This study was conducted in accordance with the National Institutes of Health guidelines for the care and use of animals in research, and protocols were approved by the Animal Care and Use Committee of Johns Hopkins University. All methods were as previously described.9 15 16 17 In brief, age-matched male Wistar rats (weight, 220 to 280 g; Harlan) were subjected to 2 hours of reversible MCA occlusion followed by 22 hours of reperfusion. Each animal was anesthetized with halothane (1% to 1.3% delivered by face mask in O2-enriched air). Rectal and temporalis muscle temperatures were monitored with a MONO-THERM system and maintained at approximately 36.5°C with a warming blanket and heat lamp during surgery and ischemia. The femoral artery was cannulated for measurement of arterial blood gases, glucose, and blood pressure before, during, and immediately after ischemia. A femoral venous catheter was placed for the injection of intravenous estrogen (Premarin; 1 mg/kg in 1 mL saline) or an equivalent volume of isotonic saline during reperfusion (n=15 per group). The rationale for treatment selection was that our previous study in male rats showed Premarin (USP) 1 mg/kg to reduce infarction when administered before MCA occlusion.15 Premarin (USP) is a widely used compound for estrogen replacement therapy in a variety of clinical disease processes and in postmenopausal women. The compound is a pH-balanced mixture of conjugated estrogens occurring as sodium salts of water-soluble estrogen sulfates (including estrone, equilin, 17{alpha}-dihydroequilin, 17{alpha}-estradiol, equilenin, 17{alpha}-dihydroequilenin) with lactose, sodium citrate, and simethicone binders. Confirmation that a single injection resulted in prolonged elevation of plasma 17ß-estradiol level was determined in a separate animal cohort (n=6), with sampling at 20 minutes, 40 minutes, and 1, 2, 4, 6, and 8 hours after injection. Values at these time points were 13.1±2.9, 6.4±0.9, 4.8±1.2, 2.4±1.4, 1.1±0.7, 0.9±4.0, and 0.26±0.2 ng/mL, respectively. Plasma 17ß-estradiol was measured by radioimmunoassay as previously described.8

Unilateral MCA occlusion was induced by the intraluminal filament technique, as previously described.9 15 16 17 Cortical laser-Doppler flowmetry (LDF) was used to confirm the adequacy of vascular occlusion in each animal. The right common carotid artery was exposed via a lateral neck incision, separated from the vagus nerve, and ligated.
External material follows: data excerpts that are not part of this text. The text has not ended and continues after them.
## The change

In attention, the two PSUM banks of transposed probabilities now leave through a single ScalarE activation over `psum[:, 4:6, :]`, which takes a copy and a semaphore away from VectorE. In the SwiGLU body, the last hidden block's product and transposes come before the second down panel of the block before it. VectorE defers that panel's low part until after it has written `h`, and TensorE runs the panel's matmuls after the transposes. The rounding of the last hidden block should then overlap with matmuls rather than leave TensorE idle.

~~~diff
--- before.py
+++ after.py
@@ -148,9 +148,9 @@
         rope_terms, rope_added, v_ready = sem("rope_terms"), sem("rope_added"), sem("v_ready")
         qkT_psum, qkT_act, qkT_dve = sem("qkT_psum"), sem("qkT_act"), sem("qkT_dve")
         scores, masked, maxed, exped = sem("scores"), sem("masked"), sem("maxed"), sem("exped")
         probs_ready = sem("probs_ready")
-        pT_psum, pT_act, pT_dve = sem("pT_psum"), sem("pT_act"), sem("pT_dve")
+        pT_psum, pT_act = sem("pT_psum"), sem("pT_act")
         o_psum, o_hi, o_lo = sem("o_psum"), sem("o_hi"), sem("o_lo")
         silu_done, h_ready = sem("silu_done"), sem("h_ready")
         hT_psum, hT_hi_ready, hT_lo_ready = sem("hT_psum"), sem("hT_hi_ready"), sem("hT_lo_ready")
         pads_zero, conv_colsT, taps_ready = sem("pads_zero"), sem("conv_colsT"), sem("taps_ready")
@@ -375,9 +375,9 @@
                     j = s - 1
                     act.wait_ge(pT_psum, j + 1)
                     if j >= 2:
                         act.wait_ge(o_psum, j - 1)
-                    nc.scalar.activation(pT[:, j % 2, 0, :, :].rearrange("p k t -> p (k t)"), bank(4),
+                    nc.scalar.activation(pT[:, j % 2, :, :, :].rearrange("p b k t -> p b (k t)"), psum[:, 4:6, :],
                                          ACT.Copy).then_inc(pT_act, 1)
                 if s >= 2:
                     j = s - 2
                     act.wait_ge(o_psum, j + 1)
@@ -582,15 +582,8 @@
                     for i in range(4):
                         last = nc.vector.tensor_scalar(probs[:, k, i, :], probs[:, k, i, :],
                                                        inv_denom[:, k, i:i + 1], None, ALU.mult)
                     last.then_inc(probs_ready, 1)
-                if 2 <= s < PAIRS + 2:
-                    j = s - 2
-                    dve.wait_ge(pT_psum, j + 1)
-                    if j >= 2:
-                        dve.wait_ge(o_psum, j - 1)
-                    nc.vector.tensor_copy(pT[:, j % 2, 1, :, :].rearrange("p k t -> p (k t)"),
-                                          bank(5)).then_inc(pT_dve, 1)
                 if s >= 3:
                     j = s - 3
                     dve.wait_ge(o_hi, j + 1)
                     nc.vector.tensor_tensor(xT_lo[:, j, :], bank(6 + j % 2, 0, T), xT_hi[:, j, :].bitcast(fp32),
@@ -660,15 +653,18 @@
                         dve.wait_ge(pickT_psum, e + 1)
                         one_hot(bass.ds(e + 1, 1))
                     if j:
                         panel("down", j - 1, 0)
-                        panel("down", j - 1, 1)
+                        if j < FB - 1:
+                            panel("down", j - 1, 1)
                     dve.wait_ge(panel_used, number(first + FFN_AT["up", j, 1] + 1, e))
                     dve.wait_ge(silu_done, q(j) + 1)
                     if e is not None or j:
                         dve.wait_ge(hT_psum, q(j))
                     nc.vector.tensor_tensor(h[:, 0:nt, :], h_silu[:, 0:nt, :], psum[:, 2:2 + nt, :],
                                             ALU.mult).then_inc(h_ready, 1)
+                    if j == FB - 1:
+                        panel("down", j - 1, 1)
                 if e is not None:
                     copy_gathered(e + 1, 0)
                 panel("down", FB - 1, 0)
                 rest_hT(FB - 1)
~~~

The external carotid artery was ligated, the occipital branch was cauterized, and the pterygopalatine artery was exposed and ligated. After baseline LDF was determined, a 4.0 nylon monofilament surgical suture with a heat-blunted tip was advanced through the common carotid artery and into the internal carotid artery until an abrupt reduction in LDF signal was observed. The filament was secured in place; LDF was recorded at 15-minute intervals throughout the 120 minutes of occlusion, during hormone infusion, and during 30 minutes of reperfusion. Removal of the intraluminal suture at the end of the ischemic period was associated with a rapid restoration of LDF signal. Estrogen or saline (n=15 per group) was given as a bolus on removal of the occluding filament. The animal recovered, and the brain was harvested after 22 hours of reperfusion. A terminal blood sample was obtained for measurement of plasma estrogen. The brain was removed and sliced into seven 2-mm coronal sections, and infarction volume was quantified with the use of 2,3,5-triphenyltetrazolium chloride (TTC) staining, digital photography, and image analysis software, as previously described.9 15 16 17

Regional CBF (rCBF) was measured in additional nonsurvival cohorts of male Wistar rats with the use of quantitative [14C]iodoantipyrine (IAP) autoradiography under halothane anesthesia, as described previously.9 Femoral vascular catheters and LDF monitoring were used in each animal, and the MCA was occluded as described above. Premarin (n=11) or saline (n=10) was administered on removal of the filament, and arterial blood gases were measured 5 minutes after injection. At either 10 or 90 minutes of reperfusion, 40 µCi of [14C]IAP (New England Nuclear) in 0.8 mL of isotonic saline was infused intravenously for 45 seconds. During infusion, fifteen 10-µL samples of free-flowing arterial blood from the femoral artery catheter were collected in heparin-coated sample tubes. The rat was decapitated 45 to 50 seconds after the start of infusion, and the brain was quickly removed and frozen at -50°C in 2-methylbutane on dry ice. Each brain was sectioned by cryostat into 20-µm-thick coronal sections at -20°C and thaw-mounted onto cover glasses. Sections were apposed for 1 week to film (Kodak, Bio-Max MR) with 14 C standards. The concentration of [14C]IAP in blood samples was determined by liquid scintillation spectroscopy (Beckman, model 3801) after decolorization with 0.2 mL of tissue solubilizer (Soluene-350, Packard Instruments Co). Autoradiographic images representing 3 different coronal levels (+2.2, +0.2, and -1.8 mm from the bregma, 6 to 9 images each) were digitized, and rCBF was determined with the use of image analysis software (Inquiry, Loats). Rates of rCBF were calculated as previously described.9 17 Two methods of analysis were used to determine rCBF. First, CBF was measured by sampling 0.1-mm2 squares within gray matter of regions most vulnerable to MCA occlusion, the parietal and frontal cerebral cortex and lateral and medial striatum. Flow rates were averaged within 6 to 9 consecutive brain slices from each of 3 coronal levels. In the second method, areas perfused with predetermined intervals of CBF were isolated by digital image scanning and summed to construct a histogram distribution of brain tissue over incremental ranges of blood flow rates. Areas were averaged among 3 images from each of 3 coronal levels (+2.2, +0.2, -1.8 mm from bregma) and then were numerically integrated to obtain an estimate of tissue volume for each CBF interval.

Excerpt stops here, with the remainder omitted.